The relationship between cancer and carcinogen-related genes has been well established in many types of cancers [29]–[31]. Recently, a GWA study in a Japanese population showed that two SNPs in the ALDH2 and ADH1B, which encode dehydrogenases involved in alcohol metabolism, were strongly associated with ESCC risk [32]. These results indicate that ESCC may also be influenced by genetic polymorphisms of carcinogen-related genes, although ALDH2 and ADH1B did not exhibit associations with ESCC in a subsequent study of Chinese subjects [33].

In the stratified analysis, associations between rs667282 genotypes and ESCC risk were stronger for younger subjects, lighter smokers or drinkers. One thing to note is the higher risk tendency for lighter smokers than heavier smokers. The pattern of higher genetic risk in the low-carcinogen exposure stratum supports the hypothesis that genotype contributes to the risk of carcinogenesis directly, rather than simply indirectly through an association with altered smoking quantity. This phenomenon has also been observed for the key SNP rs1051730 in CHRNA5-A3-B4 in lung cancers in people of European descent [34], [35]. In addition, we also found that rs667282 tended to be a risk factor for advanced tumor clinical stage, although the influence was not significant. To date, studies investigating the CHRNA5-A3-B4 polymorphisms in relation to tumor clinical stage have been few; however, it has been proposed that nicotine after initiation may contribute to the progression phase of cancer development because nicotine promotes the growth of cancer cells and the proliferation of endothelial cells in vivo [36]. Furthermore, a negative correlation between CHRNA5-A3-B4 polymorphisms and lung cancer survival has been shown in many studies [37], [38]. If the tendency can be confirmed by additional studies with a larger sample, rs667282 might help to accurately predict the clinical course of ESCC.

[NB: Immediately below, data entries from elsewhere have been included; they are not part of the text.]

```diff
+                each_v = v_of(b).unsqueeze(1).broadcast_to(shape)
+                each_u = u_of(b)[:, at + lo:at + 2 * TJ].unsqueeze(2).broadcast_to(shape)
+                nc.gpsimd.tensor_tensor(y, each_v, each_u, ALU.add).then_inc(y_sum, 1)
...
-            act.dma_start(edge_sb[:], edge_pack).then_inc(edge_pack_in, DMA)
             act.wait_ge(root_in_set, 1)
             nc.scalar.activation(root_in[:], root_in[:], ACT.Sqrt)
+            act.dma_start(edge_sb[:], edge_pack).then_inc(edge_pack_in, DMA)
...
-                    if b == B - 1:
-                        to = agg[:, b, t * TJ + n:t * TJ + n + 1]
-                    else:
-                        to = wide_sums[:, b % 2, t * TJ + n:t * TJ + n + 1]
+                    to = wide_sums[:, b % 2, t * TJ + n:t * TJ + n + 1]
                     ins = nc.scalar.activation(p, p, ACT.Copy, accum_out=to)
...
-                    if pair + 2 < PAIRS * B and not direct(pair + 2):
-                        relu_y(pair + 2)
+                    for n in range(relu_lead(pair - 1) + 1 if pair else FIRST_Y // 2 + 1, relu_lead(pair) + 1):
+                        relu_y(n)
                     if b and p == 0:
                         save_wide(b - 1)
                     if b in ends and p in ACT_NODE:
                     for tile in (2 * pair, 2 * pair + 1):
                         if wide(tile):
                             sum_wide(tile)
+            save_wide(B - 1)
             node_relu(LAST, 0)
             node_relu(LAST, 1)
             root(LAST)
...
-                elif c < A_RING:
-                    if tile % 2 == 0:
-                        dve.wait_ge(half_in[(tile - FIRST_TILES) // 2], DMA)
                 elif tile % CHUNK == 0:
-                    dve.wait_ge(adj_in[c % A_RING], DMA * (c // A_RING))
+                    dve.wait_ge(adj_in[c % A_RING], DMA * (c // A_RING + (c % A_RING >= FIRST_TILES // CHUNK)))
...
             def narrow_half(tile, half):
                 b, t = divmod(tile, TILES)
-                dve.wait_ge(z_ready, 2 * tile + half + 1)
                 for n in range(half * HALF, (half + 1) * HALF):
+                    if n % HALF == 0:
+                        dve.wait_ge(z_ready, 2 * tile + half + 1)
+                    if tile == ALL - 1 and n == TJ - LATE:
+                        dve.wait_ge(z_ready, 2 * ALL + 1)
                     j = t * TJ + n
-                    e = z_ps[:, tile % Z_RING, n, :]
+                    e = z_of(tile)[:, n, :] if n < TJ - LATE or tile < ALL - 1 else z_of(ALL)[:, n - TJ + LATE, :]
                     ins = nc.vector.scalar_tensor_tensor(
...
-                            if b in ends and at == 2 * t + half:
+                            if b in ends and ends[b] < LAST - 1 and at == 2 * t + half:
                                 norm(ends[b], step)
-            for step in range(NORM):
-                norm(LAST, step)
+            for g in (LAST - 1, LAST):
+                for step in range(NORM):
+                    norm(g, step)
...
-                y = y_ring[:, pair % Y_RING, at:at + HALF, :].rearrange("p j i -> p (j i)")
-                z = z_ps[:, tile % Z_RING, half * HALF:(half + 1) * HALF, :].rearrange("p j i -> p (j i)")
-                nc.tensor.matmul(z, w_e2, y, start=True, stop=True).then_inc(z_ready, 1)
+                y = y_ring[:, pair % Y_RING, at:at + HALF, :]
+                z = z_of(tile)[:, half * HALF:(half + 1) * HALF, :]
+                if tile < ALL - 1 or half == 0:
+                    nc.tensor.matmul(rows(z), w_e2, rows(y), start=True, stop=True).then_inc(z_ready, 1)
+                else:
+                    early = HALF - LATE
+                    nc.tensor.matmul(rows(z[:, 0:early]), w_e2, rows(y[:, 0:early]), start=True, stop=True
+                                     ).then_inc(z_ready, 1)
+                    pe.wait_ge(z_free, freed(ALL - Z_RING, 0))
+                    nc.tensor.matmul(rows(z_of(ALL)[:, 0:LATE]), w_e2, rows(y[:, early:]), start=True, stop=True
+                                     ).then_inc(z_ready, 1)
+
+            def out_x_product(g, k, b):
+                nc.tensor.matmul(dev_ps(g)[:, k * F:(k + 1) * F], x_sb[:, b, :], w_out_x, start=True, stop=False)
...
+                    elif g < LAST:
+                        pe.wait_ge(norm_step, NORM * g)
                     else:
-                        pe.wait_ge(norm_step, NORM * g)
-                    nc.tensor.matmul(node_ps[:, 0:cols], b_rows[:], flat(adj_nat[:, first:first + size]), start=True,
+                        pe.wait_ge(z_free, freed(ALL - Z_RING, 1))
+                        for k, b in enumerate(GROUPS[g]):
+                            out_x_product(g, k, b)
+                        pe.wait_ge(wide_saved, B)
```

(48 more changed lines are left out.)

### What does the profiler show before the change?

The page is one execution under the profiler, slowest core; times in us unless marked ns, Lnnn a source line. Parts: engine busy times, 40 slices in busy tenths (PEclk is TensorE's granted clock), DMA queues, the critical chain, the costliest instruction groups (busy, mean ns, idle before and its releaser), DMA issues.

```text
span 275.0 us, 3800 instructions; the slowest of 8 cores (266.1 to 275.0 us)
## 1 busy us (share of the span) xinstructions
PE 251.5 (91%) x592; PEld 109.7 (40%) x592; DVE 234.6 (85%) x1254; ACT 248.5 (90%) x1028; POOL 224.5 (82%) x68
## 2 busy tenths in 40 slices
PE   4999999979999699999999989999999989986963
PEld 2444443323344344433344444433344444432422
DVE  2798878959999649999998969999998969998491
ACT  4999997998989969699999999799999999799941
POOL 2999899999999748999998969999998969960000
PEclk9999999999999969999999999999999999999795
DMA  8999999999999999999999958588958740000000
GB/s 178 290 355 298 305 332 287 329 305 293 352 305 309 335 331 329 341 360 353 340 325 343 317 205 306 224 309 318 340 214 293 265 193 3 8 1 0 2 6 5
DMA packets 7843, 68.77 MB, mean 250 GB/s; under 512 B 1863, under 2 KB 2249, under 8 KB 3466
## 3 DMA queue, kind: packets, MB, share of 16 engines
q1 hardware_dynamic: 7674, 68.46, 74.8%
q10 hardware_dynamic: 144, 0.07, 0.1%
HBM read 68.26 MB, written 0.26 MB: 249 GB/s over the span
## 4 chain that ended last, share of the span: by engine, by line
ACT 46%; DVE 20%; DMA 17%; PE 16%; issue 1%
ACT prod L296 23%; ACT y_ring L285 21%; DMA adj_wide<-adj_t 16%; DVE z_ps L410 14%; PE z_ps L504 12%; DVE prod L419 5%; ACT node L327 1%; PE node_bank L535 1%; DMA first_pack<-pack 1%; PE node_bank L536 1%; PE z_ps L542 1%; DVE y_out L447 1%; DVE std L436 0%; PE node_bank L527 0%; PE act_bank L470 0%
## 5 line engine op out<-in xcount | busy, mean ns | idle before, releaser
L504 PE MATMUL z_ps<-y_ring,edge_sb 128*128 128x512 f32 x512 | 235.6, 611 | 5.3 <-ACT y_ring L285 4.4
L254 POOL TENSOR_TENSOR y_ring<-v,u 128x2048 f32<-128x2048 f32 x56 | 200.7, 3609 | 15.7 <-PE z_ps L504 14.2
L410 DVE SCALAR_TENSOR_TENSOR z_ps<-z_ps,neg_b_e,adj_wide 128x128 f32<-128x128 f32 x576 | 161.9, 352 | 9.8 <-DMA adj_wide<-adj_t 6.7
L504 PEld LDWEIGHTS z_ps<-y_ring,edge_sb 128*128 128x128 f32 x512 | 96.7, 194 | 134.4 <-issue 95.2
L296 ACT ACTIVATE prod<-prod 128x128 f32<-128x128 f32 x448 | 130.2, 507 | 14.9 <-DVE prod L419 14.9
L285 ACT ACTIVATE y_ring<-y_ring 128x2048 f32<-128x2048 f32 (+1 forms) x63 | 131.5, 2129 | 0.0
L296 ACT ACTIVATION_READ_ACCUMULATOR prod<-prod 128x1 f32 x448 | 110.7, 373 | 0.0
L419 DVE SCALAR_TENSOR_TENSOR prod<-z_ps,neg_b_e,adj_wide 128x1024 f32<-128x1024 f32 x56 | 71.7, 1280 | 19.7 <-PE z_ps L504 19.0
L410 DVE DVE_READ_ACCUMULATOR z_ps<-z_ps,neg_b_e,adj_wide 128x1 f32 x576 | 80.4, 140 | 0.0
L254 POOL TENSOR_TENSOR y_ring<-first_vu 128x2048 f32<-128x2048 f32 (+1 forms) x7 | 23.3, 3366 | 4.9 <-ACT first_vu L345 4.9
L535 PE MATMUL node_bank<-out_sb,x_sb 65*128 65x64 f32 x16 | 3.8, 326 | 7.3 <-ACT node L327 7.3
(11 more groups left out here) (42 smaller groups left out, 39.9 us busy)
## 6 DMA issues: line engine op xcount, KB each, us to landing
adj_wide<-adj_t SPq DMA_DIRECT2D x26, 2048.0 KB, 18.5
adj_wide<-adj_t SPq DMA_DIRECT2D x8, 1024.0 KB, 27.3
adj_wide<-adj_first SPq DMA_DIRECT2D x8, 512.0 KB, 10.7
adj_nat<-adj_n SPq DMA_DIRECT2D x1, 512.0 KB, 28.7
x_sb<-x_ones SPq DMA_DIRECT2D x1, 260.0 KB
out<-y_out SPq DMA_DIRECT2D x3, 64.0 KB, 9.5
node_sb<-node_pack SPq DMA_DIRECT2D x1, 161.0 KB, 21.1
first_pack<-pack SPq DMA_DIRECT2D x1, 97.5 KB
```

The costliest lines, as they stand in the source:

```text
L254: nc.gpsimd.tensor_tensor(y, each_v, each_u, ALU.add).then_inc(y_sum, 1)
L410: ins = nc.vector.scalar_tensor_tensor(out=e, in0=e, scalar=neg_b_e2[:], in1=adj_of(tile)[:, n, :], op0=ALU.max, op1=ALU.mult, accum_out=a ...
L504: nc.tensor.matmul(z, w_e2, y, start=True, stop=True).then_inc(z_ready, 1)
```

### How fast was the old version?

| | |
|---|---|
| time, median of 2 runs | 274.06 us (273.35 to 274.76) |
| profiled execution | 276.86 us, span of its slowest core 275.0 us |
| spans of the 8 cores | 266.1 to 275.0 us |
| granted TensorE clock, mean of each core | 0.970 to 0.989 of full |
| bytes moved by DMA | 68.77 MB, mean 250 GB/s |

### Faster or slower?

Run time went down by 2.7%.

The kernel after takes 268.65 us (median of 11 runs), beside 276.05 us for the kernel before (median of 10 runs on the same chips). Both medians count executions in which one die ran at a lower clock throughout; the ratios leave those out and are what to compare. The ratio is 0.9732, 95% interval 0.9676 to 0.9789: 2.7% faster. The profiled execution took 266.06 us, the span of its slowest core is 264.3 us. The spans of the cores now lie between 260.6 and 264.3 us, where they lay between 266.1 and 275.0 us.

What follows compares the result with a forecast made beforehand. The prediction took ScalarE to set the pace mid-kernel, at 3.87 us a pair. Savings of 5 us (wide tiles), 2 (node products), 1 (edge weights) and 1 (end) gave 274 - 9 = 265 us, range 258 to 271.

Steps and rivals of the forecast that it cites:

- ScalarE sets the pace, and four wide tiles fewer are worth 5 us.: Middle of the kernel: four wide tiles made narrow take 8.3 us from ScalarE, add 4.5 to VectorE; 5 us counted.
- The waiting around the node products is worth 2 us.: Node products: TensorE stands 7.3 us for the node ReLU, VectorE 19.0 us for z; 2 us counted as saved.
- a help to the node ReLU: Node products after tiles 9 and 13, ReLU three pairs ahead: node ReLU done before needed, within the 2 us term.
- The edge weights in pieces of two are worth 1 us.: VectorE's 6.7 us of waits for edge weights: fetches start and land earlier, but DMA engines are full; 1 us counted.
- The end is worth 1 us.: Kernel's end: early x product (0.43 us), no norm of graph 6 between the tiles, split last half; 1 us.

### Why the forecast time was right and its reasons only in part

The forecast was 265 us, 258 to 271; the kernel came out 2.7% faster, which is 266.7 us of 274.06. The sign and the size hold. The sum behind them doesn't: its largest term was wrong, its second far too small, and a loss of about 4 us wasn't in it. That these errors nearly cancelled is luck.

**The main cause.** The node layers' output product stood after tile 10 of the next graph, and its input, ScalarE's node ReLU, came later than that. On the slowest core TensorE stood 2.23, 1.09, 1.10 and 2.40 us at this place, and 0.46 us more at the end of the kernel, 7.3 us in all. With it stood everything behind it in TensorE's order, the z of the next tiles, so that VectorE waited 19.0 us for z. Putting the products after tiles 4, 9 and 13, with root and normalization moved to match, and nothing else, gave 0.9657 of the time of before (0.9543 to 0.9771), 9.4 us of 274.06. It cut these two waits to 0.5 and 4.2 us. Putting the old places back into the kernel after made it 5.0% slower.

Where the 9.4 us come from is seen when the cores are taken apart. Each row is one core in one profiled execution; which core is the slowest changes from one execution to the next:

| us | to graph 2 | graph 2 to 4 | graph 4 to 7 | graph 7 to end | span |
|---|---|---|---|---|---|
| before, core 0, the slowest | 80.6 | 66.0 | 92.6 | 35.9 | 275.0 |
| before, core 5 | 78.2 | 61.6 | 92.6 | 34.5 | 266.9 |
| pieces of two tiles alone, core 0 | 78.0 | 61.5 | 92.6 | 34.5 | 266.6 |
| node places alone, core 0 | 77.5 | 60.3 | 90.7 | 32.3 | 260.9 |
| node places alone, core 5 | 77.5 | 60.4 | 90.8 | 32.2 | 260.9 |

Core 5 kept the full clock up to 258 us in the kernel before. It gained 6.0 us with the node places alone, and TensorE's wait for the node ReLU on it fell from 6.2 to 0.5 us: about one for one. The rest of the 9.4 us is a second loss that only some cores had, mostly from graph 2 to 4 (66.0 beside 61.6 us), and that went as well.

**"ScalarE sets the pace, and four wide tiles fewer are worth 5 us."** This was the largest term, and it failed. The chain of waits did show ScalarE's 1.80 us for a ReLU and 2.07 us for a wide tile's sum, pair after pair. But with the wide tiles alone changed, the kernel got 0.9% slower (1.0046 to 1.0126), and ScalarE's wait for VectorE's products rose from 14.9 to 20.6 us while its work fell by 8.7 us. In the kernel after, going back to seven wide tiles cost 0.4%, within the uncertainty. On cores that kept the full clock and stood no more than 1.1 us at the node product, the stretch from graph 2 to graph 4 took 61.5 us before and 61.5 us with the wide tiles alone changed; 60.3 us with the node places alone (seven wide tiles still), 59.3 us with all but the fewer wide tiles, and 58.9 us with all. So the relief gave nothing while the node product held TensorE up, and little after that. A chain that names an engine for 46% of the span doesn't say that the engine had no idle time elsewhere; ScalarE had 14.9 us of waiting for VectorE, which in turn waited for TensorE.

In people of European descent, variants in the CHRNA5-A3-B4 cluster showed a strong association with smoking consumption. Recently, in a functional magnetic resonance study of smokers, a genetic variation in CHRNA5 was observed to affect reactivity to images of smoking in brain areas related to memory and habitual behaviors, such as the hippocampus and dorsal striatum [39]. However, the relationship between CHRNA5-A3-B4 and smoking consumption was not significant in this study, which was consistent with the study by Niu et al. regarding strong lung cancer-related variants in CHRNA5-A3-B4 and smoking behaviors in Chinese people [15]. Wu et al. reported nominally significant associations between rs667282 and CPD in a study of 3 725 smokers in a Chinese population (P = 0.022) [14]. In a study using an even larger sample (8 842 smokers) in Korea, the association between variants in the CHRNA5-A3-B4 and smoking quantity was also weak (P = 0.008–0.028) [40]. It seems that this smoking association is much weaker in an Asian population. Reasons about the racial difference in the gene cluster with smoking associations are unclear. Differences in genetic and environmental backgrounds may contribute to this discrepancy.

Several limitations of this study should be mentioned. First, some data on cigarette consumption were retrospective, so there may be some recall bias. Moreover, because of the limited sample number, the effect of the variants on ESCC risk in the stratified analysis did not reach statistical significance. A large population-based study is still needed to confirm the conclusions in this study.

In summary, to the best of our knowledge, this study was the first to demonstrate that the CHRNA5-A3-B4 gene cluster was associated with increased ESCC risk. This finding reveals another case study of a gene-environment interaction, highlighting the role of carcinogen-related genes in the pathology of ESCC. Further studies are required to confirm this finding in different ethnic populations.